Manages ssh tunneling to a batch job.

Commands:
   start: [SLURM_JOB_ARGS]
      Submit a batch job which runs a ssh server.
      The given SLURM_JOB_ARGS are passed to the batch job.

   status:
      Show the status of the tunnel batch job.

   stop:
      Cancel the running tunnel batch job.

   server:
      Start the ssh server.
      Use this from your own sbatch script to handle more advanced use cases
      which can not be handled with the 'start' command.
      The environment in which the ssh server is started is preserved and
      reused for any ssh client sessions that it starts.

   config:
      Show ssh client configuration for users computer.

   connect:
      Connect to the ssh server running inside the tunnel batch job.
      Use this with a ProxyCommand in your ssh config (on your computer).
      e.g. ProxyCommand ssh euler.ethz.ch euler-tunnel connect
      Use the 'config' command to get a full configuration example.

   wait: TIMEOUT
      Wait for the ssh server inside the tunnel job to be usable.

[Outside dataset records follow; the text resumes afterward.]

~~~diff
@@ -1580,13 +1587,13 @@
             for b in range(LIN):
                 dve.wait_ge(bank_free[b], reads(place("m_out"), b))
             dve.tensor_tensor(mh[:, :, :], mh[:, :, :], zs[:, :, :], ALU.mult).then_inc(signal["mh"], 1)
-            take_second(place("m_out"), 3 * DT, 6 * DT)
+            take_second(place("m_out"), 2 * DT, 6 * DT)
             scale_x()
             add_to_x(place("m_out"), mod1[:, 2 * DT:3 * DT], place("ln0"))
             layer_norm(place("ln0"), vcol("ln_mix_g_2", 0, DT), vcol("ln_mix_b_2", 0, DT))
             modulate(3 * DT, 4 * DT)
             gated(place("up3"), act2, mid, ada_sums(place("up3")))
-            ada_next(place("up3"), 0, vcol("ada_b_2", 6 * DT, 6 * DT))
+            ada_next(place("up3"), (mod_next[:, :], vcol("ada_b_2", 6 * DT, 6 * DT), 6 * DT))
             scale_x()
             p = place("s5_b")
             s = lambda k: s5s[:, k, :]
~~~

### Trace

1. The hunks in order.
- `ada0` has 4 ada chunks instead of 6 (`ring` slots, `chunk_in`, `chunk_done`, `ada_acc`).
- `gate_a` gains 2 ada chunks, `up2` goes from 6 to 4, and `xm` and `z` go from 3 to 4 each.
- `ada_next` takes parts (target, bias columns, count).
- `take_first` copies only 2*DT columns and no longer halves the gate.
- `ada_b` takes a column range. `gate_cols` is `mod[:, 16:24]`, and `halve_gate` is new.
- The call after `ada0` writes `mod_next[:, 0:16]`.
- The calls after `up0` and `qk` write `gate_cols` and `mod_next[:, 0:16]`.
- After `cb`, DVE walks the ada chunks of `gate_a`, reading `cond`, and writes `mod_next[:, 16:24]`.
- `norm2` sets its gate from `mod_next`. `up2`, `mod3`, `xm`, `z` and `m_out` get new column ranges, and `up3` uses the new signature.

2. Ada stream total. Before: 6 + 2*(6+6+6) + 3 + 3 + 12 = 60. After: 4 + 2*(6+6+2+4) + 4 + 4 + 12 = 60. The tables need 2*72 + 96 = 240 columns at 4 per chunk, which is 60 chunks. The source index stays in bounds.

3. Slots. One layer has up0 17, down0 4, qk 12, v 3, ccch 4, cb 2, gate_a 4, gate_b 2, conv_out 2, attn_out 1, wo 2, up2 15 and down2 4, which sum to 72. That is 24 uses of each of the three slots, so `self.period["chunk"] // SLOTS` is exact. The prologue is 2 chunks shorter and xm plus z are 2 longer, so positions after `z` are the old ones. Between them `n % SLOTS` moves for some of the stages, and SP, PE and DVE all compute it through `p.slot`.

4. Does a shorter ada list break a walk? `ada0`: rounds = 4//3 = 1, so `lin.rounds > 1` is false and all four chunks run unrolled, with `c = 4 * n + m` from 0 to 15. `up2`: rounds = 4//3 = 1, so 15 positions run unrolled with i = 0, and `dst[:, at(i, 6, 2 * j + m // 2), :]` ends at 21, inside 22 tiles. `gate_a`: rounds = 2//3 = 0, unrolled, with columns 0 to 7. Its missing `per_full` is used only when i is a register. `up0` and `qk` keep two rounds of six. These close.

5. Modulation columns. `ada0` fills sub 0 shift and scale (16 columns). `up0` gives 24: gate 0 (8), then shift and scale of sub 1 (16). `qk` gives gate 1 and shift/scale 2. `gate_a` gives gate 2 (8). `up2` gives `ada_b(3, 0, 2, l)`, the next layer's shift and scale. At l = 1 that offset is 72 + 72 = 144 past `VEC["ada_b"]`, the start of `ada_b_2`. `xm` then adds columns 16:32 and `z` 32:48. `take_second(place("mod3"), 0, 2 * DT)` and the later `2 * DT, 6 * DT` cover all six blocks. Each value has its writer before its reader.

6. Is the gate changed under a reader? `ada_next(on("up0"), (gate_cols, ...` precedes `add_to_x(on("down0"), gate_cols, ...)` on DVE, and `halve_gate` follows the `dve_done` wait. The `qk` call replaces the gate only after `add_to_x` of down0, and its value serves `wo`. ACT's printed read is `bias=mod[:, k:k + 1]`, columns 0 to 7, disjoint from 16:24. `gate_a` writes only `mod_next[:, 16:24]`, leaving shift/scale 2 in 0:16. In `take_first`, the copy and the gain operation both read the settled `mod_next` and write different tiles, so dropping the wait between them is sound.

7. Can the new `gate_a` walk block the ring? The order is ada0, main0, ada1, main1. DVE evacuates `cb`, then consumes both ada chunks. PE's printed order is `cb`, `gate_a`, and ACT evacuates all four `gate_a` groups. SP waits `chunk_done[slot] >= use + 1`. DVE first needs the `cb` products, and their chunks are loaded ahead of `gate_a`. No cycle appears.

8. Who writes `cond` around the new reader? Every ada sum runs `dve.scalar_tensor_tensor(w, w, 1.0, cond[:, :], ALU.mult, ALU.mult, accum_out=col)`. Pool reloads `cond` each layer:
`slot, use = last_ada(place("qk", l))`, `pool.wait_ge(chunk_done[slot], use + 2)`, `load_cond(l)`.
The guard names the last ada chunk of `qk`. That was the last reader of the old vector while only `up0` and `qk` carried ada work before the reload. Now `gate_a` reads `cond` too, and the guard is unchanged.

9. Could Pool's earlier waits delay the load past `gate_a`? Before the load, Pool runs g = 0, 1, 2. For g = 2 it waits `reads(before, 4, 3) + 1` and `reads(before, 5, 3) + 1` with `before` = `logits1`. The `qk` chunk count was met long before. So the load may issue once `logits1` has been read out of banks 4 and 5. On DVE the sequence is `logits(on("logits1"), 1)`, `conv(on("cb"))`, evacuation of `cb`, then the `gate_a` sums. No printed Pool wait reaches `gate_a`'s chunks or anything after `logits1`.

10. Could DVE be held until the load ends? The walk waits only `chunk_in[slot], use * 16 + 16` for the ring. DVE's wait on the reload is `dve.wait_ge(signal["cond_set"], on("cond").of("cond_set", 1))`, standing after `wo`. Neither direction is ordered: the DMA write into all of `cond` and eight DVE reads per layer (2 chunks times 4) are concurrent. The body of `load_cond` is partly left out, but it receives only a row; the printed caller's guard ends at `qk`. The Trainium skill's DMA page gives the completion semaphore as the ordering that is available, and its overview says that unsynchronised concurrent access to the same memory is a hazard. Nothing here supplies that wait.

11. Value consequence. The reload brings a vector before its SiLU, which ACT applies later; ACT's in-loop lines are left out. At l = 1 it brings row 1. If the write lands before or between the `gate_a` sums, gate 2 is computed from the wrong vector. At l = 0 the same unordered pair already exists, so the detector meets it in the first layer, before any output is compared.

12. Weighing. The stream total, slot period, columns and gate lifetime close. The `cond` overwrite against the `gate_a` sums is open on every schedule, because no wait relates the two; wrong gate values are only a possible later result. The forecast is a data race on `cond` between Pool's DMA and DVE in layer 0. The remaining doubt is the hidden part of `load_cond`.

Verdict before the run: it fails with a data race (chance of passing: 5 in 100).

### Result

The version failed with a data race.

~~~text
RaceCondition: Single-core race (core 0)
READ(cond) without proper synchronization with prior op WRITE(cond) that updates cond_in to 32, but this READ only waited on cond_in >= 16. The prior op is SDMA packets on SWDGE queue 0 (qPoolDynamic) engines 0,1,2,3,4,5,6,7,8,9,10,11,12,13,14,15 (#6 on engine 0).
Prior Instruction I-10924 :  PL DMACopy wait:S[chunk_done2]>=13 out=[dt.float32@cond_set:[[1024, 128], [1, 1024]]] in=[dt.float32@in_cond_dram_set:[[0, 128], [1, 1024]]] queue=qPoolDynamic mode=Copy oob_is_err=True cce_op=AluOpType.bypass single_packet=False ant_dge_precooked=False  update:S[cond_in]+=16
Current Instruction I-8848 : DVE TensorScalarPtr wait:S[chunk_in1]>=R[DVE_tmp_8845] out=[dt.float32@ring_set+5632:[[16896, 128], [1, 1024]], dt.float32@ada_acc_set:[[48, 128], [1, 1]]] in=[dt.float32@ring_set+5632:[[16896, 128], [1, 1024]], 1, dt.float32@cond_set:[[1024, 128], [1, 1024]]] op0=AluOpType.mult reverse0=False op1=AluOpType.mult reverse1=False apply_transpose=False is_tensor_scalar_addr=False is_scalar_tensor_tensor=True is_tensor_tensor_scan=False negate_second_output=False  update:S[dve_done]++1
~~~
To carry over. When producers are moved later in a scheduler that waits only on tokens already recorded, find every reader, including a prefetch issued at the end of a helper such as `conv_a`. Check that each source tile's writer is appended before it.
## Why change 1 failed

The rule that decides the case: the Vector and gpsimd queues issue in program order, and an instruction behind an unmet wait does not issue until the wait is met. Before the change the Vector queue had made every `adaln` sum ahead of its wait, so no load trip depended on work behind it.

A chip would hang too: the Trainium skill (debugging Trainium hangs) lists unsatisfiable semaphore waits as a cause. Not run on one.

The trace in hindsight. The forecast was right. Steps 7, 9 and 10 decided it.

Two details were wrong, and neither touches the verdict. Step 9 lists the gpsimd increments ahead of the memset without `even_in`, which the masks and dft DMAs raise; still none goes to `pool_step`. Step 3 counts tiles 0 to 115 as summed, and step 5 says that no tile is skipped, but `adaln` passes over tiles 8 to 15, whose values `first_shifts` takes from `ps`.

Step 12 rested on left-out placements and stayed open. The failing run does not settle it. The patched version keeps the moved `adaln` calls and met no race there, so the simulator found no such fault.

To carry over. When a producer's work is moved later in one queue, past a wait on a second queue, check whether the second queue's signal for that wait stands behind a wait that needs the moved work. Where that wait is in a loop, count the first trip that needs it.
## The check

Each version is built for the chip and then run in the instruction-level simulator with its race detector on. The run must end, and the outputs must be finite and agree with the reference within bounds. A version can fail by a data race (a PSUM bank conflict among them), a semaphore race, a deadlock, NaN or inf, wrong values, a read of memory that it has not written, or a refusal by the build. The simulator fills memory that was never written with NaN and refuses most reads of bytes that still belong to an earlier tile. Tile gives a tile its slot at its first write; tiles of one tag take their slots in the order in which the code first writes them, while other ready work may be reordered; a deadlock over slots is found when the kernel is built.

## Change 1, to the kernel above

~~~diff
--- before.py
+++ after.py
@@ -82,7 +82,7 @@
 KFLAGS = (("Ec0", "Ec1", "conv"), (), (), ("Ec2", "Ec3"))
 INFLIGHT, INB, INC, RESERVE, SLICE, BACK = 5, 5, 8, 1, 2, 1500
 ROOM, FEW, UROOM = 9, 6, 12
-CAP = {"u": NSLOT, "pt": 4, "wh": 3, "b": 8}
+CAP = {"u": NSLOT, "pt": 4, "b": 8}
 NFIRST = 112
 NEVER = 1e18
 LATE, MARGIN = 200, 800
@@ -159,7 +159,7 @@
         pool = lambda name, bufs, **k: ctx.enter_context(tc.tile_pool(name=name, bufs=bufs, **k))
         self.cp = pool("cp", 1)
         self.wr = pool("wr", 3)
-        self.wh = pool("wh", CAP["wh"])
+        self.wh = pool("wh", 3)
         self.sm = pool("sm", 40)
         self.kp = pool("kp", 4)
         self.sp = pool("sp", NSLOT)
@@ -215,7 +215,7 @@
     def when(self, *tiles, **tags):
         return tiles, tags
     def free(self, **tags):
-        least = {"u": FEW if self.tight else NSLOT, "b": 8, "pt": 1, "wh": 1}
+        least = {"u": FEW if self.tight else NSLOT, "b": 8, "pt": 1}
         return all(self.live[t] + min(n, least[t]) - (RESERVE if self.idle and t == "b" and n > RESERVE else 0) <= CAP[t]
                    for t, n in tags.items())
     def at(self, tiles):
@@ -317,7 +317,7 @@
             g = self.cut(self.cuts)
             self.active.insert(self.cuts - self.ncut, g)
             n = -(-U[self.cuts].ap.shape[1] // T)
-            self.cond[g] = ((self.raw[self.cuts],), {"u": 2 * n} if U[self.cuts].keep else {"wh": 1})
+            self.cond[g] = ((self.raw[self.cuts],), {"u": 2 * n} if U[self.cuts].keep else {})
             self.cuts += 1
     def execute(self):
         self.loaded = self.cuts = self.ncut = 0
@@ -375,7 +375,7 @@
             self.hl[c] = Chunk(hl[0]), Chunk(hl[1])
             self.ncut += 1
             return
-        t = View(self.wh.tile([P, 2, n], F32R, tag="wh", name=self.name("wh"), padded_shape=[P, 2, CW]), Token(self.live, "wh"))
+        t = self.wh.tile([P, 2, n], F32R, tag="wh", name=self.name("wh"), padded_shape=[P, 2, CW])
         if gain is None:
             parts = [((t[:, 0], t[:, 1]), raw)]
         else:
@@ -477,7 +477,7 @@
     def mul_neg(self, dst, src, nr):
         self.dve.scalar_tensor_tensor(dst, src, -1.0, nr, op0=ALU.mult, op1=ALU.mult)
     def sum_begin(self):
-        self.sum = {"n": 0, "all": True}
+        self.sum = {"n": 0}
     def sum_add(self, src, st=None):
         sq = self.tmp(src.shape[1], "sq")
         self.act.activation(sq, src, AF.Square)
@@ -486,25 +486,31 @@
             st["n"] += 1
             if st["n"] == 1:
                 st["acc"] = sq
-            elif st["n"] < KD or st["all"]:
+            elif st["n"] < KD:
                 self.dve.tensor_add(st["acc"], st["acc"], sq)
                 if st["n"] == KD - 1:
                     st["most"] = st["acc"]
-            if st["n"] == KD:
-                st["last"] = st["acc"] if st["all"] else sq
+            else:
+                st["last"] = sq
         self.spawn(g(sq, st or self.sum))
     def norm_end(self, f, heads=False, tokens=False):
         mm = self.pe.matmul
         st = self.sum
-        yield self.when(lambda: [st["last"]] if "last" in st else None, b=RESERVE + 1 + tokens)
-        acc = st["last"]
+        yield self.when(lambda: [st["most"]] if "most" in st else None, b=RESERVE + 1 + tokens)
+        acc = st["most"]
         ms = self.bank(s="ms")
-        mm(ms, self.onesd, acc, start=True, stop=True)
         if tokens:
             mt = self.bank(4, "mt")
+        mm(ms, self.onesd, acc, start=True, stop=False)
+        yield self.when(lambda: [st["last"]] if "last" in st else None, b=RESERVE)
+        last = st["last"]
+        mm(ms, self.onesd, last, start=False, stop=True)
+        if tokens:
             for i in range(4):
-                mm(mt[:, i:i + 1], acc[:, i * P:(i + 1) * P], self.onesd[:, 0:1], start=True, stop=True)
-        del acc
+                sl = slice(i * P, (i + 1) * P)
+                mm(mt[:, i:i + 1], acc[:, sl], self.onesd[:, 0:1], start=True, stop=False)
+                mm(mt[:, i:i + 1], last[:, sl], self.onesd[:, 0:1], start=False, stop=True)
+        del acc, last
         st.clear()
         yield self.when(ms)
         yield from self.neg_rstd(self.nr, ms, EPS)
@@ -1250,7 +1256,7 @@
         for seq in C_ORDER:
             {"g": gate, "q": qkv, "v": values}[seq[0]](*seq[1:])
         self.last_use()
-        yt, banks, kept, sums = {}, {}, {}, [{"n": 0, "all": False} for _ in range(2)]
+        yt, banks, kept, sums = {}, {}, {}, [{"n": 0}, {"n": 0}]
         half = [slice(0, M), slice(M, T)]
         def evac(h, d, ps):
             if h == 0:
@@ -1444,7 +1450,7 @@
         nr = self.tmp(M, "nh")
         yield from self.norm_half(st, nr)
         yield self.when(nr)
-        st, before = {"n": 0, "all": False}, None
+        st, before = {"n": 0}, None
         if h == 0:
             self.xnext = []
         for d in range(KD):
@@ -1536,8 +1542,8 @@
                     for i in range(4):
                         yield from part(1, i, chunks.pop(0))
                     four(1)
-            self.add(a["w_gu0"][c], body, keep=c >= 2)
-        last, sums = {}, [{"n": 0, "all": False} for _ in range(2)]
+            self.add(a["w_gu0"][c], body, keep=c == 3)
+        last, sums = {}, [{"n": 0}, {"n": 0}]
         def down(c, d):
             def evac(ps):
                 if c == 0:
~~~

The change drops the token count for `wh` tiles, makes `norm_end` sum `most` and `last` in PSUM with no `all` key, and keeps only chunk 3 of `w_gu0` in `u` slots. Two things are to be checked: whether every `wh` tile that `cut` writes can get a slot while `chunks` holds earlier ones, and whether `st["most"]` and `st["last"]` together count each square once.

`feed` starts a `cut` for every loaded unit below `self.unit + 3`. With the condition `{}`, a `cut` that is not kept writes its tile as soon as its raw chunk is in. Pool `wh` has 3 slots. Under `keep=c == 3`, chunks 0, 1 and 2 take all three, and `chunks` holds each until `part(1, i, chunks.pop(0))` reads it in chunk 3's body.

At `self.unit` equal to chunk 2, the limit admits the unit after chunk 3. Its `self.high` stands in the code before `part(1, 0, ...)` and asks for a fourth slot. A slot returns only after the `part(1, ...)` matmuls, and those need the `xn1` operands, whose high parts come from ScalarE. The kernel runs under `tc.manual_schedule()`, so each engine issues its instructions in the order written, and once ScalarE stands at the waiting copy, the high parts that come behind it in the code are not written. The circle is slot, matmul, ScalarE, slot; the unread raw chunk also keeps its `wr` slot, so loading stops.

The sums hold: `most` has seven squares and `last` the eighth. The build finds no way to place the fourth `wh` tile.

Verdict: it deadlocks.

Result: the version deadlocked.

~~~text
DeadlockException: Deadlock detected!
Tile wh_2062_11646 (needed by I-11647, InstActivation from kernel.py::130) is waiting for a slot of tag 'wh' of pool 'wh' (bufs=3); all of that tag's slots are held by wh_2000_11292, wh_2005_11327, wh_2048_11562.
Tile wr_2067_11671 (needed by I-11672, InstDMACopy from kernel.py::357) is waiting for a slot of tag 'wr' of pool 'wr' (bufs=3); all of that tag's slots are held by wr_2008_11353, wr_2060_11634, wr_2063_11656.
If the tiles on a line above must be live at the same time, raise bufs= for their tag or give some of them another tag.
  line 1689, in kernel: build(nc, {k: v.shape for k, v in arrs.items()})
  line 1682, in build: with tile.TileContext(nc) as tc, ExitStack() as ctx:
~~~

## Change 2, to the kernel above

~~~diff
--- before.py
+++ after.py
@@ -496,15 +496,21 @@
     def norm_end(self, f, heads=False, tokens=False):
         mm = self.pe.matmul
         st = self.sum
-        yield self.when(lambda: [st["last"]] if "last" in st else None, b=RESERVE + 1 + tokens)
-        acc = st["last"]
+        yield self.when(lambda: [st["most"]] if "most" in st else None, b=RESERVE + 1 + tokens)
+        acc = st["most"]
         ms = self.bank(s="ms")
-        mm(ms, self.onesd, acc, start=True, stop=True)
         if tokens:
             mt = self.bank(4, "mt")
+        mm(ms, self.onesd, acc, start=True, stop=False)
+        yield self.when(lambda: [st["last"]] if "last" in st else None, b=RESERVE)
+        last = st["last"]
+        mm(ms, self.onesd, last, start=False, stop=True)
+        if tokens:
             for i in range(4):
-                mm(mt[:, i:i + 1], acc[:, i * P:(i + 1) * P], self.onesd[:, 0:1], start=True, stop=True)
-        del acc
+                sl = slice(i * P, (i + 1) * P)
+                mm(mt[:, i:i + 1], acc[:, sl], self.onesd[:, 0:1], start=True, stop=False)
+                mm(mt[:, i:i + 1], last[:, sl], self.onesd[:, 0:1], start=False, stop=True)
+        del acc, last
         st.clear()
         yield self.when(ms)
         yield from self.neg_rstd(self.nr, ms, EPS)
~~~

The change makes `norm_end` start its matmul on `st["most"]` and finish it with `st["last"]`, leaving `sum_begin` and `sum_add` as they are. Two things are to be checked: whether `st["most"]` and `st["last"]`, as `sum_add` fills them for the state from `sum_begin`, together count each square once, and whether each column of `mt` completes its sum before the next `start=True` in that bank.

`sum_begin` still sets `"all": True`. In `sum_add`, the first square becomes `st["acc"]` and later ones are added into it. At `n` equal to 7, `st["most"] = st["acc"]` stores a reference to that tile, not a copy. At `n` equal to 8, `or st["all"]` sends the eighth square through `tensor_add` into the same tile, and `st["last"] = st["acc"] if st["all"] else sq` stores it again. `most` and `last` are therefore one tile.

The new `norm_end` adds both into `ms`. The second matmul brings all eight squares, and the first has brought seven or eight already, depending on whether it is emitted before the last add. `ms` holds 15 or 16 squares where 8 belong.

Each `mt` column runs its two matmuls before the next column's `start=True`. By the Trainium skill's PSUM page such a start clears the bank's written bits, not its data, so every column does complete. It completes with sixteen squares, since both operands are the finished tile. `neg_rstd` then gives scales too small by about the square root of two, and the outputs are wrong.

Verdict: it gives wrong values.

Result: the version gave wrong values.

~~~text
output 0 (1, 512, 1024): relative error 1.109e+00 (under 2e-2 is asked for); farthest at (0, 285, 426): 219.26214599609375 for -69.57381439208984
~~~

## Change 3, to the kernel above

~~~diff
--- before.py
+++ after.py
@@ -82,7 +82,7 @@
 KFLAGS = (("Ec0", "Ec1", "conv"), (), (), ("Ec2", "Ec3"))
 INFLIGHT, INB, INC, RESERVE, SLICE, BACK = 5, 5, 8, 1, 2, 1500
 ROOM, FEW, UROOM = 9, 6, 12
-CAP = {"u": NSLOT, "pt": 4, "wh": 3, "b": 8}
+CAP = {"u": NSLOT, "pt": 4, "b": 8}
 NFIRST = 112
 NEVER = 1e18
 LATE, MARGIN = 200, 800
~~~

   ensure: [SLURM_JOB_ARGS]
      Ensure that the tunnel job is running and usable.
      Uses an existing tunnel if available, starts a new tunnel with the
      optionally given SLURM_JOB_ARGS otherwise.
      Wait's for up to 60 seconds for the tunnel to be usable.
      If you have to wait longer, use the 'start' followed by the 'wait'
      commmand which allows you to set a custom timeout.

   reset:
      Delete all files related to euler-tunnel.
      This is safe to do, no data will be lost.
      Note that you will be prompted to re-configure your ~/.ssh/known_hosts
      file when using euler-tunnel the next time.

Options:
    -h    show this help message
    -x    run with 'set -x' set

Examples:
   # Submit tunnel batch job with default settings.
   euler-tunnel start

   # Submit tunnel batch job with custom settings.
   euler-tunnel start --time=4:00:00 --cpus-per-task=2 --mem-per-cpu=2G

   # Show the status of the tunnel batch job.
   euler-tunnel status

   # Shows you how to configure your ssh client.
   euler-tunnel config

   # Stop the tunnel batch job.
   euler-tunnel stop

   # Start the ssh server manually, e.g. from inside a sbatch script with
   # custom config and modules loaded.
   euler-tunnel server

Using euler-tunnel

The command

euler-tunnel start

needs to be run on a login node of Euler. It accepts the same options as sbatch:

euler-tunnel start --time=4:00:00 --cpus-per-task=2 --mem-per-cpu=2G

but you don't run any command with --wrap="". This will setup a batch job that you can then connect to.

As a second step, you can use the SSH client on your local computer and ssh to euler-tunnel

ssh euler-tunnel

This will create an SSH tunnel into the batch job that was started before.

Running simple commands through SSH in a remote batch job

After starting a batch job with euler-tunnel

eu-login-42:~$ euler-tunnel start
Submitted batch job 3035916
eu-login-42:~$ euler-tunnel status
             JOBID PARTITION     NAME     USER ST       TIME  NODES NODELIST(REASON)
           3035916 normal.4h euler-tu  asteven  R       0:04      1 eu-g5-047-2
eu-login-42:~$

you can run commands from your local computer through the tunnel:

eos:~% ssh euler-tunnel hostname
eu-g5-047-2
eos:~%

In this example, we run the command hostname in the batch job 3035916 that is running on the compute node eu-g5-047-2.

VSCode

If you have setup the SSH config according to the description above, then you can perform the following steps to connect VSCode to a batch job running on Euler

  • Start a batch job with euler-tunnel
  • Start VSCode on your local computer
  • Start the Remote SSH plugin
  • Select "Connect to Host..." to see the list of hosts, among which you should see euler-tunnel
  • Chose the entry and your local VSCode session will connect to the running batch job on Euler

If you loose the connection, then you can start the Remote SSH plugin again and reconnect.